Overcome the Fork in the Road to Automation

The decision that will shape the future of your distribution center


All roads lead to automation. At least that is one way to interpret the results of a 2012 Crown Equipment survey that asked more than 300 material handling professionals to identify the biggest challenges facing their organizations in the next five years. Of those challenges, more than 70 percent named reducing costs, followed by implementing new technology (35 percent), finding qualified labor (33 percent) and speeding product movement (22 percent).

Notice the theme? Each of the major challenges identified is related to automation. The question is not if automation will be adopted in the distribution center—but when and how. With all the attention automation currently gets, many supply chain professionals wonder if the answer to when is now.

Although warehouse automation has a number of components, for the purposes of this article I’ll focus on the automation of pallet-based processes, or forklift automation. This is an area that can have a major impact—either positive or negative—on warehouse operations. The decisions made on this technology can literally shape the future of your distribution centers. First, let’s look at the current state of the technology.

AGVs for the warehouse

Automatic guided vehicles (AGVs) have been used successfully in manufacturing but have yet to gain a significant foothold in warehousing and distribution. In 2011, they represented less than one percent of total forklift sales. Advances in technology, such as faster microprocessors and improved sensors, drive increased interest but adoption is not progressing as fast as many expected.
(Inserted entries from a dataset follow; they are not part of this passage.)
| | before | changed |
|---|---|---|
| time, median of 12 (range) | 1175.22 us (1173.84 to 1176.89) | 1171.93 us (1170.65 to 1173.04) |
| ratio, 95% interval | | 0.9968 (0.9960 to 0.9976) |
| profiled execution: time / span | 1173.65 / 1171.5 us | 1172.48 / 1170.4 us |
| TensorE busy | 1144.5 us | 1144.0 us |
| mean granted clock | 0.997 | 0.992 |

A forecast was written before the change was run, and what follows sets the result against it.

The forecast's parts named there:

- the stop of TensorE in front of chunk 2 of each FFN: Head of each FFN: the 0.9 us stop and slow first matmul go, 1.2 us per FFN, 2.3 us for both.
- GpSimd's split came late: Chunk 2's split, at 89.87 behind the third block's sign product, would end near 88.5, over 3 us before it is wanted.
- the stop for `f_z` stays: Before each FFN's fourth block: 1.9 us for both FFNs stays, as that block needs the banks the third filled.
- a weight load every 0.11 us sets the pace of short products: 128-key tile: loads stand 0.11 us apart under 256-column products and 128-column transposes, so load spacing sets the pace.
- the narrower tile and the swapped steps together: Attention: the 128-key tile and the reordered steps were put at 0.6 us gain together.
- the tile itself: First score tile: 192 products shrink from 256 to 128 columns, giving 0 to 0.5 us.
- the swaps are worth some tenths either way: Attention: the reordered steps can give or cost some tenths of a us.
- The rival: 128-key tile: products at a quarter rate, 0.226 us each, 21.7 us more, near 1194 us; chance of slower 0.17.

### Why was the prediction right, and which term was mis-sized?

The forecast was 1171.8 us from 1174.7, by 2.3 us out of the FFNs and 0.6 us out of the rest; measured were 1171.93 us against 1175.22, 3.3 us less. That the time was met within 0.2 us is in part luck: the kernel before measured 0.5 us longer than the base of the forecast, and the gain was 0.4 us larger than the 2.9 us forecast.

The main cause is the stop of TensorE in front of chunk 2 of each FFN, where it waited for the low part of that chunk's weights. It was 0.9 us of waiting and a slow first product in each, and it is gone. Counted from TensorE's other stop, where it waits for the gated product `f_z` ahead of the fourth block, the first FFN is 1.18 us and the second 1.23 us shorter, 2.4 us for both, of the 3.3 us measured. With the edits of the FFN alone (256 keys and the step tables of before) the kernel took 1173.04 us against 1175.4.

Everyone is talking about automated vehicles, but few are actually using them. Why?

In manufacturing, AGVs typically transport materials from one manufacturing station to the next or from an assembly line to shipping, moving back and forth over the same well-defined path with no need to navigate around other vehicles. The tasks performed are predictable and repeatable and AGVs handle them well.

While some tasks in warehousing and distribution are similar to those which AGVs perform in manufacturing—such as moving full pallets to shipping—in general the processes that forklifts must support in warehousing are more complex and workloads are less predictable. Forklifts need to be able to go anywhere in the warehouse, often traveling to multiple locations to fulfill a single order while navigating around other vehicles and workers in the process.

This complexity mandates a much higher degree of vehicle intelligence and the use of more sophisticated guidance technology than AGVs in manufacturing employ. It also requires greater flexibility. A vehicle that can only travel one speed over a single path becomes a bottleneck during periods where workloads change significantly.

As a result, a new type of vehicle emerged that is distinguished by its ability to operate in both automatic and manual modes. This provides warehouse personnel with the ability to adapt to changes in processes or workloads by shifting vehicles from automatic to manual mode or vice-versa. Currently, these “dual-mode” vehicles are produced by retrofitting manual forklifts with automation technology. This represents an interim phase in the technology that will eventually be displaced by forklifts designed specifically for warehouse automation.

Moving toward an automated future

Based on current technology, it isn’t hard to envision a future in which automated vehicles handle the base workload of the warehouse, supplemented by operator-driven, dual-mode vehicles during peak periods or handling special tasks. In this future state, the two types of vehicles navigate around each other to perform the necessary tasks as efficiently as possible. Costs go down, warehouse workers are more productive and products move faster through the supply chain. But that vision is still in the future and attempting to achieve it with the current generation of technology can create issues that ultimately delay the realization of the long-term benefits.